Microsoft’s new Fara-7B represents a significant breakthrough in on-device AI automation technology. This 7-billion-parameter computer-use agent (CUA) model developed by Microsoft Research is optimized for UI automation that runs directly on your device rather than in the cloud. The model processes screenshots, action history, and task goals to generate precise actions like mouse clicks, keyboard inputs, and coordinate selections. Fara-7B incorporates Critical Points technology that pauses for user approval when encountering potentially irreversible actions.
On-device AI that sees your screen and takes action, without the cloud—a true desktop automation breakthrough.
What makes Fara-7B particularly impressive is its ability to interact directly with pixels on screen without requiring access to underlying code or accessibility features. This means it can work with virtually any application interface, including proprietary software and complex web applications. The model consolidates perception, reasoning, and action generation into a single neural network rather than chaining multiple models together. It supports 128k tokens for reasoning over extensive UI interaction sequences. Similar to message middleware, Fara-7B breaks free from traditional constraints to facilitate communication between distributed systems.
The training process involved approximately 145,000 verified trajectories covering over 1 million individual interaction steps. Microsoft’s FaraGen system generated synthetic data from real webpages and human task examples, creating a cost-efficient pipeline that produced high-quality training examples for roughly $1 per verified trajectory.

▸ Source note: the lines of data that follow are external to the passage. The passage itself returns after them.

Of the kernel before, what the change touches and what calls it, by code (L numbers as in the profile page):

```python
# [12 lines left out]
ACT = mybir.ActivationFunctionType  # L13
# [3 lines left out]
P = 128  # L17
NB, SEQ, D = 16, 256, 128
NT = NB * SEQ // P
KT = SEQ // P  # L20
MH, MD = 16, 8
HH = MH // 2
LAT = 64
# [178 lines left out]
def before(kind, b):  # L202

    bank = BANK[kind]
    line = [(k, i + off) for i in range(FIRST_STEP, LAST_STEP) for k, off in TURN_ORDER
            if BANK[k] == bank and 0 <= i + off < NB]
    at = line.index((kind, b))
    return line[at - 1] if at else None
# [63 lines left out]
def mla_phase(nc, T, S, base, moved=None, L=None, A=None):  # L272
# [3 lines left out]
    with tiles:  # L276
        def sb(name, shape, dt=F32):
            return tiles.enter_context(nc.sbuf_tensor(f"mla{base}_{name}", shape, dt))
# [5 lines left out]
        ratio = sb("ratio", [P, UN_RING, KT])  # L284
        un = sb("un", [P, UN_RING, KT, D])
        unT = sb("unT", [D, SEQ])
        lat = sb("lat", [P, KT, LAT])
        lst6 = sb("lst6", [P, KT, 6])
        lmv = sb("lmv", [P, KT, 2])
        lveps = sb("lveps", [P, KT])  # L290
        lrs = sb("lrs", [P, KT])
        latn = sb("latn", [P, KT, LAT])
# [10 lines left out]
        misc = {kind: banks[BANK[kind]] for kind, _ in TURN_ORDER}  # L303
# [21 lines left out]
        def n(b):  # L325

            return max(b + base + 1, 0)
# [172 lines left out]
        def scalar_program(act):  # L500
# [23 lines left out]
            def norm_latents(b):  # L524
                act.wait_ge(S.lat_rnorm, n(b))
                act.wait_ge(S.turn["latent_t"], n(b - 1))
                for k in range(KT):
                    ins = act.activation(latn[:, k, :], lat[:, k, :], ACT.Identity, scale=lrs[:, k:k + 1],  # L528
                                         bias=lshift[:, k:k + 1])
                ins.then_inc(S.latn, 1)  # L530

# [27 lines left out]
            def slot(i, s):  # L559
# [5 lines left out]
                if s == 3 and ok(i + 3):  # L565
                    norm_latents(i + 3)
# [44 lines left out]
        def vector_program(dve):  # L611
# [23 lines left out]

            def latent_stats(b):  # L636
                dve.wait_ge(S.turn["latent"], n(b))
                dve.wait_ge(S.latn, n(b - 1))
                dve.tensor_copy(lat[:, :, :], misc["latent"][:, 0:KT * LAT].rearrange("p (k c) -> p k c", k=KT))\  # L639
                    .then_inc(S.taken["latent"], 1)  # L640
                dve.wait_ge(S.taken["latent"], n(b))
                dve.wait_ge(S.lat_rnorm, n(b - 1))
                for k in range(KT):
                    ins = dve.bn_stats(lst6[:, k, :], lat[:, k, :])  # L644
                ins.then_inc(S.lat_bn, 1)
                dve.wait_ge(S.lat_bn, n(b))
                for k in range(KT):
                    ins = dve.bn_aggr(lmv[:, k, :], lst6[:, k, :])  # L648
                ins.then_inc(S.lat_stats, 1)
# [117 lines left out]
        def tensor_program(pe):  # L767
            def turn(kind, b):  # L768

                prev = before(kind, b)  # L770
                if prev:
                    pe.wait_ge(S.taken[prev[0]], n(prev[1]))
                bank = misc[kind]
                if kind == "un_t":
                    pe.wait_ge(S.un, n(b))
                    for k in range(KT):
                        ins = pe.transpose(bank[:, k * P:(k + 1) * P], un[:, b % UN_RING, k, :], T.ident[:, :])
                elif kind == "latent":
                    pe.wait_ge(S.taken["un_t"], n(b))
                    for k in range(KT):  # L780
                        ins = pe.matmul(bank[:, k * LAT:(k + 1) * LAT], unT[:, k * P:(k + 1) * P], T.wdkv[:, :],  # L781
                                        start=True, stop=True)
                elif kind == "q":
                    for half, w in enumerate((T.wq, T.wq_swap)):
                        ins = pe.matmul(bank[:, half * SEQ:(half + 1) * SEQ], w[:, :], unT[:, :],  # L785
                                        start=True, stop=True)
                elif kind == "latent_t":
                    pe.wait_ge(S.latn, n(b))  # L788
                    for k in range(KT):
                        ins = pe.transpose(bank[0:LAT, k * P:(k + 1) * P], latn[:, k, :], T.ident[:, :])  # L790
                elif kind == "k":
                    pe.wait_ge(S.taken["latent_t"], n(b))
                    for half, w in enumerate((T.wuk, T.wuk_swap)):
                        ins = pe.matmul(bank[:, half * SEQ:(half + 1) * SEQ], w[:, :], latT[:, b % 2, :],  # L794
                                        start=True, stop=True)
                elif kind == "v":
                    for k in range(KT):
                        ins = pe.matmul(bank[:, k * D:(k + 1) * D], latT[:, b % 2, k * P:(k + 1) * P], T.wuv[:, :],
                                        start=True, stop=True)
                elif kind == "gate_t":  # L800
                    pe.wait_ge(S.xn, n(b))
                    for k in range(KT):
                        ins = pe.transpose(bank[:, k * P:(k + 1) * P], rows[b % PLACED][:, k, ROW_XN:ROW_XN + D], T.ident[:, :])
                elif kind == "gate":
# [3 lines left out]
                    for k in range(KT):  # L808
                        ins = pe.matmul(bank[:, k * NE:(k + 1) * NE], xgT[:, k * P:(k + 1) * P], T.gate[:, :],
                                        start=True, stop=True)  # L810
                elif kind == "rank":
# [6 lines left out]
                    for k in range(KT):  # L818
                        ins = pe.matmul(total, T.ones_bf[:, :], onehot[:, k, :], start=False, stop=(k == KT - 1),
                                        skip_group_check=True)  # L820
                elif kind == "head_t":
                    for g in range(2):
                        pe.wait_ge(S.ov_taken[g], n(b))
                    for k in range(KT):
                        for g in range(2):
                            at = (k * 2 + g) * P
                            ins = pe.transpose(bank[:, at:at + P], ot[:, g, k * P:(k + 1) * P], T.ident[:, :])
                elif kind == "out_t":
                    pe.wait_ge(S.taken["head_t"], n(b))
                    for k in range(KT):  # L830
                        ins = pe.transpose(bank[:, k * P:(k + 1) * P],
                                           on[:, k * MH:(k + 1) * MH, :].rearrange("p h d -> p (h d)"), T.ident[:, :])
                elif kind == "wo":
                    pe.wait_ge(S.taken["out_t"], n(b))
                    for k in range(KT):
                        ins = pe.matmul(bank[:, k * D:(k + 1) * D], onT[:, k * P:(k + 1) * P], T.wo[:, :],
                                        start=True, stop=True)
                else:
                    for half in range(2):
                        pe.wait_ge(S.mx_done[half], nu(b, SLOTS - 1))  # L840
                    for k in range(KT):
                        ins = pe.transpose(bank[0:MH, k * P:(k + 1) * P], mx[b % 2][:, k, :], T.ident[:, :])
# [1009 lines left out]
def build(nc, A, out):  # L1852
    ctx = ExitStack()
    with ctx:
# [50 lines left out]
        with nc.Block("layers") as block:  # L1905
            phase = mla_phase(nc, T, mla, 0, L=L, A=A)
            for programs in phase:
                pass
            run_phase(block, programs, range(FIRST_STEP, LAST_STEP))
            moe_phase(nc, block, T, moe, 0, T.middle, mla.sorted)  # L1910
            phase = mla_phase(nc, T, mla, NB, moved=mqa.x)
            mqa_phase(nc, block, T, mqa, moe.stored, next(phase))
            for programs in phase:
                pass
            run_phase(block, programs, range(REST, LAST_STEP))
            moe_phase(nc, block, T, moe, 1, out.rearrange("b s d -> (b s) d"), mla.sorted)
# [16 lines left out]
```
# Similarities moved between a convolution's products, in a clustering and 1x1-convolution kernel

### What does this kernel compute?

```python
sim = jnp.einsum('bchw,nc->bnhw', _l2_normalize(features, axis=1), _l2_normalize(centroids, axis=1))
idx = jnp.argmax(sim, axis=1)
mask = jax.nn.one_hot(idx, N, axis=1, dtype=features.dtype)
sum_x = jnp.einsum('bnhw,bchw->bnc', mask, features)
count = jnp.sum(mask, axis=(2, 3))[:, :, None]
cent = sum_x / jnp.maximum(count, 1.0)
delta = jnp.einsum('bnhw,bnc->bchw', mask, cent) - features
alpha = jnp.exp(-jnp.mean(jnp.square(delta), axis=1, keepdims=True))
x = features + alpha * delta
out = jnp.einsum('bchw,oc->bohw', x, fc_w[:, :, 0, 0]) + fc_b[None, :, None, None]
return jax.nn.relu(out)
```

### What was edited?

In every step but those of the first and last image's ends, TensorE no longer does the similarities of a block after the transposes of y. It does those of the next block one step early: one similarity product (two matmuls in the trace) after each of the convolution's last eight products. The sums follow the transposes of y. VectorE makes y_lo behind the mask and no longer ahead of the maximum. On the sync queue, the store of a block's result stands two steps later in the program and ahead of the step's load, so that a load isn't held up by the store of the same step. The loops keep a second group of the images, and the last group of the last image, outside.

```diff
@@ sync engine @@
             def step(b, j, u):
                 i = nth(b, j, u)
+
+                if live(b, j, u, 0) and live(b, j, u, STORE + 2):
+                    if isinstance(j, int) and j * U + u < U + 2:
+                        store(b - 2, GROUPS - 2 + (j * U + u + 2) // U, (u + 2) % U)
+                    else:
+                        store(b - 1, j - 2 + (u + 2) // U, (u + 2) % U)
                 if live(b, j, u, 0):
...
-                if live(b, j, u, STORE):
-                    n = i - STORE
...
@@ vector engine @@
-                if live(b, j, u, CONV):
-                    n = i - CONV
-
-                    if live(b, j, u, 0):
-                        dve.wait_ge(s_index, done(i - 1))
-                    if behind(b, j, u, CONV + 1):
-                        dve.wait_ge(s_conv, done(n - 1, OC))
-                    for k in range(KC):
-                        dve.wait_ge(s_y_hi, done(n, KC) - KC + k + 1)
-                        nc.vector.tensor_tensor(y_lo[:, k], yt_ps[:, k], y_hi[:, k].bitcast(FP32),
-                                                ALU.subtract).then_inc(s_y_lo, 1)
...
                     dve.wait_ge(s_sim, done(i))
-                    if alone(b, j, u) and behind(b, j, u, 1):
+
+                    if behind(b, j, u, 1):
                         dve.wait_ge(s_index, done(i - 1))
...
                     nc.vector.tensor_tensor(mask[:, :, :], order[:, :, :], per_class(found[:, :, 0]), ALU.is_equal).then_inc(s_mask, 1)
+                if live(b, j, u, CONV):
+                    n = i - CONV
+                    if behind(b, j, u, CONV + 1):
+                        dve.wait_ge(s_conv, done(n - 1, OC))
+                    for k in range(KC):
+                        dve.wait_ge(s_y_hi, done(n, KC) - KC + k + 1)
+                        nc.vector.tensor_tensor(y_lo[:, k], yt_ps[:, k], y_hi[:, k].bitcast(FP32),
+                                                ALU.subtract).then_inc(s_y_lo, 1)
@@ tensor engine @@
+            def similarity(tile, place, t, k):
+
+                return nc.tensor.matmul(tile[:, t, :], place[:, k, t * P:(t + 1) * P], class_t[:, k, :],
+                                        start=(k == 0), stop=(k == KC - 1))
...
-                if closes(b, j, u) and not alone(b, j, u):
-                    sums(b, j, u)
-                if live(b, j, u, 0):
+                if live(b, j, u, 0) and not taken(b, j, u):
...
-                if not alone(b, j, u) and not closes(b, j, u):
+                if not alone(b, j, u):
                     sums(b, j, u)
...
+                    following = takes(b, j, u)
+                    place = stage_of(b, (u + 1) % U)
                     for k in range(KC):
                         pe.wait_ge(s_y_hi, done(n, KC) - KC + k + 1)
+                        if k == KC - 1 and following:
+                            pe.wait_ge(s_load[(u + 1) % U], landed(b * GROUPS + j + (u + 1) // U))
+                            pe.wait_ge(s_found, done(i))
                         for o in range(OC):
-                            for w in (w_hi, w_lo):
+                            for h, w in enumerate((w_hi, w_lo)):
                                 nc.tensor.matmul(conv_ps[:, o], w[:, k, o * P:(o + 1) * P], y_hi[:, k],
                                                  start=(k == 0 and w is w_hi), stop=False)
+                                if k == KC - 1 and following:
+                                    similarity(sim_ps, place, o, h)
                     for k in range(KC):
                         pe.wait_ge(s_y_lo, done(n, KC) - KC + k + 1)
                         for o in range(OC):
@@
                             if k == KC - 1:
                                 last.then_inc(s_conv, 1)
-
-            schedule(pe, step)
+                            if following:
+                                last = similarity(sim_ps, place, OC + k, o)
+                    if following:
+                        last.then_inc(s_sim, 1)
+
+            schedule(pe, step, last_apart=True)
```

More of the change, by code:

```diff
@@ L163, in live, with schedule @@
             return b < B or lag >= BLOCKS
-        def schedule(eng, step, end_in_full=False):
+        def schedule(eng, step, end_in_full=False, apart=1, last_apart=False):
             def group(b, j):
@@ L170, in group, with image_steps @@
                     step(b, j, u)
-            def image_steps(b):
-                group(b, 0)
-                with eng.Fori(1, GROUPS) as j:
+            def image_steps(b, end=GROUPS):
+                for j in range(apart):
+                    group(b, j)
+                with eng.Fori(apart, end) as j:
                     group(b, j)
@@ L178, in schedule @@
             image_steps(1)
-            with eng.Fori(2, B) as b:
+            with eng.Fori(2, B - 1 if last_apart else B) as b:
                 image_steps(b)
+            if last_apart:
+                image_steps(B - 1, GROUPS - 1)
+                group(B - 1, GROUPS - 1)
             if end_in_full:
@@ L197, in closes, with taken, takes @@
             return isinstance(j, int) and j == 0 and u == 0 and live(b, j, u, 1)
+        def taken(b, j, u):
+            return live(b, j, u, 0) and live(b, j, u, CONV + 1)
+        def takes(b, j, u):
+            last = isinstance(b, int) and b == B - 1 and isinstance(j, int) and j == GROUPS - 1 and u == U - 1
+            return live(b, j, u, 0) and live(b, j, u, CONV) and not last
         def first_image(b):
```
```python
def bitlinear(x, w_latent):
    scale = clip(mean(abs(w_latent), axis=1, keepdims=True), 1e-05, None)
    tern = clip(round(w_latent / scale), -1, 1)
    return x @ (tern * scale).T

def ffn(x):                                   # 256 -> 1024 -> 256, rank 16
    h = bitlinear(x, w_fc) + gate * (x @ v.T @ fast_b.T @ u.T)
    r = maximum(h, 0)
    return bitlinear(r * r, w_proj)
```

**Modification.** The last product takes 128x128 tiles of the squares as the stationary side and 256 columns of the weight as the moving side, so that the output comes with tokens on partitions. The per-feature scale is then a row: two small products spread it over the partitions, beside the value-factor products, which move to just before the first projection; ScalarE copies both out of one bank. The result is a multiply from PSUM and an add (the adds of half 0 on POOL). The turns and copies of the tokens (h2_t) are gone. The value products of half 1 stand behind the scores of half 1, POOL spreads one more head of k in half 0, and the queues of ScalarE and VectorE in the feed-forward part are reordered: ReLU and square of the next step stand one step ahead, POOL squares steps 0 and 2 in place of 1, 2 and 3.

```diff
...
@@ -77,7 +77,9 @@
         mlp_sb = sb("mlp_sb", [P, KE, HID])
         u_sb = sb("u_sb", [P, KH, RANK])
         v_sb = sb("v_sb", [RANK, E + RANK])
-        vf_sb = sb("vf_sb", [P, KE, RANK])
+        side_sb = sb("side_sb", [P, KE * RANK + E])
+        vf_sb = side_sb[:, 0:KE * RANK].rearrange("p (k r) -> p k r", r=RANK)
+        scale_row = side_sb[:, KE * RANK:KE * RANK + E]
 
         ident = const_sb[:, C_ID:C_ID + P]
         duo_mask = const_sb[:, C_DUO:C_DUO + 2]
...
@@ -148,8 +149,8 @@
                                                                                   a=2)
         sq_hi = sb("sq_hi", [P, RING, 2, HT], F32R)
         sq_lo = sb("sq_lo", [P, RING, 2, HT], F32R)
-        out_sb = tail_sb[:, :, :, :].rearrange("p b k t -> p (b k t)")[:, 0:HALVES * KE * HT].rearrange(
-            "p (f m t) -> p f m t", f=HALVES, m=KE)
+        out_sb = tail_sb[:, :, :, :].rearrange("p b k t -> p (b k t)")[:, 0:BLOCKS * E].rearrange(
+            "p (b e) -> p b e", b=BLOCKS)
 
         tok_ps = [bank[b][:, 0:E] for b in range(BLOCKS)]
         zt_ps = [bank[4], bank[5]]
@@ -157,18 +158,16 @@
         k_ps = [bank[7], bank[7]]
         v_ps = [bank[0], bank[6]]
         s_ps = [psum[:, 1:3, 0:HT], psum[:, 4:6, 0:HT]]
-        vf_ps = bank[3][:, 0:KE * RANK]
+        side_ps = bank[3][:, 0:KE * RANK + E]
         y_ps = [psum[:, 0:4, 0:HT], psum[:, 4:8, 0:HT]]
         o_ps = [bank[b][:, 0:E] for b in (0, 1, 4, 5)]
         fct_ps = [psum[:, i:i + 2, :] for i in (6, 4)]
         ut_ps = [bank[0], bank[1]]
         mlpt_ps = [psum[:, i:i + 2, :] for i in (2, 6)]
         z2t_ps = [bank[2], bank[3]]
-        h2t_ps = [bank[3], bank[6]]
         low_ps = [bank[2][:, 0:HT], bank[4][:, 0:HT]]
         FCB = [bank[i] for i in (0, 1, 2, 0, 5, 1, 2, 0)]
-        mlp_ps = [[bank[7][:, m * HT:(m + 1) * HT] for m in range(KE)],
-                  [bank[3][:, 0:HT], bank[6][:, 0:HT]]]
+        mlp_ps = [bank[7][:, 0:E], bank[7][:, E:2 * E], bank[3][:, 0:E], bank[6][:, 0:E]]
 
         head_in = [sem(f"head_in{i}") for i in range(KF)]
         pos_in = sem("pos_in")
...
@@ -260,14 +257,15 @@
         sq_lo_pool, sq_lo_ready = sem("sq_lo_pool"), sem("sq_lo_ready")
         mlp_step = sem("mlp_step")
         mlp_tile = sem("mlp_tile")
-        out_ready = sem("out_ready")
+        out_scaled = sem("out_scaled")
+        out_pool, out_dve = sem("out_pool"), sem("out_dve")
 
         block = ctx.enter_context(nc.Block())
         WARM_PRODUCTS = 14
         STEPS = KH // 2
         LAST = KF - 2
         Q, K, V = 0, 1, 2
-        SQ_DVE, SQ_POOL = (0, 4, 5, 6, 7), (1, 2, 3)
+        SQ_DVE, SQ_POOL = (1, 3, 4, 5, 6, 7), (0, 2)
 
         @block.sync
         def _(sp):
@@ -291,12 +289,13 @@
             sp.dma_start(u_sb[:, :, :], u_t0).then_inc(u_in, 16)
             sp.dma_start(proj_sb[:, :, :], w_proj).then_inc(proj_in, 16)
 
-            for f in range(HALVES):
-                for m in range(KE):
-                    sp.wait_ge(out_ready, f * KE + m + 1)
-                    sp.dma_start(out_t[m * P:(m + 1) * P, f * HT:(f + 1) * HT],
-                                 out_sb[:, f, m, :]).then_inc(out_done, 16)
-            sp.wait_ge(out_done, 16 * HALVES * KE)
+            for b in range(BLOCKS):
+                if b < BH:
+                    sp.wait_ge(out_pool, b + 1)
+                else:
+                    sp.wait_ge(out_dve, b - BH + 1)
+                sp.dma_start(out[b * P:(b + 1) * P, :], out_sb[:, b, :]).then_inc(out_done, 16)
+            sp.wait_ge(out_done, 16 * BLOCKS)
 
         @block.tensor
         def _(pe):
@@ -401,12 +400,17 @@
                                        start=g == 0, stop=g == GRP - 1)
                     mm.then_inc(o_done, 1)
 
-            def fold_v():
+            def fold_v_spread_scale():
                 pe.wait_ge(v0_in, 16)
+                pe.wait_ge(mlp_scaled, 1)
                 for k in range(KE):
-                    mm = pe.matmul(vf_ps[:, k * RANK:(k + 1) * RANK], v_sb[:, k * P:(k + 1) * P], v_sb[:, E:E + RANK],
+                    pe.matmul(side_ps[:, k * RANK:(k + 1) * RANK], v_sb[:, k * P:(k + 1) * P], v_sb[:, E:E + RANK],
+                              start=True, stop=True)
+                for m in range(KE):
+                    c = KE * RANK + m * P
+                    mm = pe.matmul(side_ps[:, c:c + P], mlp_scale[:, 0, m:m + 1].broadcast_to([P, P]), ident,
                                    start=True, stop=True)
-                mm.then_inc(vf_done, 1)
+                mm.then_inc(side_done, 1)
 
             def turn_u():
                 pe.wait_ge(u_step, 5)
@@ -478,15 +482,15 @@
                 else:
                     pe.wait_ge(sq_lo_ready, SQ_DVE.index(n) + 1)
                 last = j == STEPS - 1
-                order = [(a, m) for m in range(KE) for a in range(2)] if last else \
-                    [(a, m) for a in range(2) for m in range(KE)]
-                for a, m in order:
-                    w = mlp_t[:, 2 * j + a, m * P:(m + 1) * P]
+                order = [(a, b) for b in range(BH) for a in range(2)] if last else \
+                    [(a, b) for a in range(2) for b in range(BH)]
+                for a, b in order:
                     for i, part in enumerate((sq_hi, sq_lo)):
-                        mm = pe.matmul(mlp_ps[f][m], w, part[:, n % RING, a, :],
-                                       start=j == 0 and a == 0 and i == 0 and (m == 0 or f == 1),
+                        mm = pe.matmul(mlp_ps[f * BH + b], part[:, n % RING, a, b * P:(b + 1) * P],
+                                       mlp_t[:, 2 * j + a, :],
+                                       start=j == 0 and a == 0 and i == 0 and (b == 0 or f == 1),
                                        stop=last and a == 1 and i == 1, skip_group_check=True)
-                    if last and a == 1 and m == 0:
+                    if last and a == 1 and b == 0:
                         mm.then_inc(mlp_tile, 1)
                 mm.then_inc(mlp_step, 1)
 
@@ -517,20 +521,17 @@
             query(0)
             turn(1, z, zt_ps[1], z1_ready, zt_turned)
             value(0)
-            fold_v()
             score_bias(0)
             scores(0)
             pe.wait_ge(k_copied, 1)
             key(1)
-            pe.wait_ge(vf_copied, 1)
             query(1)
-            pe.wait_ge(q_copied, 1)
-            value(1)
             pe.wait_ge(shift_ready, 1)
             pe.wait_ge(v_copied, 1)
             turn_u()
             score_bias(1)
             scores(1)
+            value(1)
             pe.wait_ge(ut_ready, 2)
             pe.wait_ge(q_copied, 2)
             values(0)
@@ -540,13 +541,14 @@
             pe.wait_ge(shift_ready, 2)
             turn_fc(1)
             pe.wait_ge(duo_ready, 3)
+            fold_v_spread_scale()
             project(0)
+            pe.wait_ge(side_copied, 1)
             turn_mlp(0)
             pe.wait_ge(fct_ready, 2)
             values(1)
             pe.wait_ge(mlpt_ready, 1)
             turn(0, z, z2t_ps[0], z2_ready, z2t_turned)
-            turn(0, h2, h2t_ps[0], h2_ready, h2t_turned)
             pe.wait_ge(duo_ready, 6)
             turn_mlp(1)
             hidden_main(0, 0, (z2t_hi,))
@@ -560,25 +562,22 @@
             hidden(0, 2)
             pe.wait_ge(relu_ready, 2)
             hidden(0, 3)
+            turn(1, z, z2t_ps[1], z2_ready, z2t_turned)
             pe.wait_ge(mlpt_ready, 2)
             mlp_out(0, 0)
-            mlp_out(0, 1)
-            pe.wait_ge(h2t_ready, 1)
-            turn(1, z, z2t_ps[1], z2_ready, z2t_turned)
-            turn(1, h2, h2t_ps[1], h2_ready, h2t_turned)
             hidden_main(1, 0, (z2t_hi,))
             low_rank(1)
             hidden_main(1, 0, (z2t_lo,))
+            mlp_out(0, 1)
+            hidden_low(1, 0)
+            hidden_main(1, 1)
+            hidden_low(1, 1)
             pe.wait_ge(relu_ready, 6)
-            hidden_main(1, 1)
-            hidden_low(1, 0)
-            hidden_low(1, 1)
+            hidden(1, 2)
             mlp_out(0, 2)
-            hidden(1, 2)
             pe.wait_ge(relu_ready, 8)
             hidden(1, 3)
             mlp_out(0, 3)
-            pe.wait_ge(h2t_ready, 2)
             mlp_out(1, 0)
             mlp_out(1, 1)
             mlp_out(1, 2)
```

In benchmark testing, Fara-7B achieved a 73.5% success rate on the WebVoyager benchmark for UI navigation, outperforming larger models like GPT-4o when both were evaluated as computer-use agents. The model efficiently handles common tasks such as:
- Filling out forms
- Extracting information from websites
- Updating account details
- Completing booking and purchasing workflows
- Managing cross-site operations
Privacy benefits are substantial since all processing occurs on your device. Screenshots and interaction data never leave your computer, addressing regulatory requirements like HIPAA and GLBA. The model’s compact size allows it to run on consumer-grade GPUs and Copilot+ PCs with NPU acceleration, delivering low-latency performance without cloud dependencies.
Microsoft has made Fara-7B widely available through Microsoft Foundry, Hugging Face, and an open GitHub repository, enabling developers and users to experiment with and integrate this powerful automation technology into their workflows.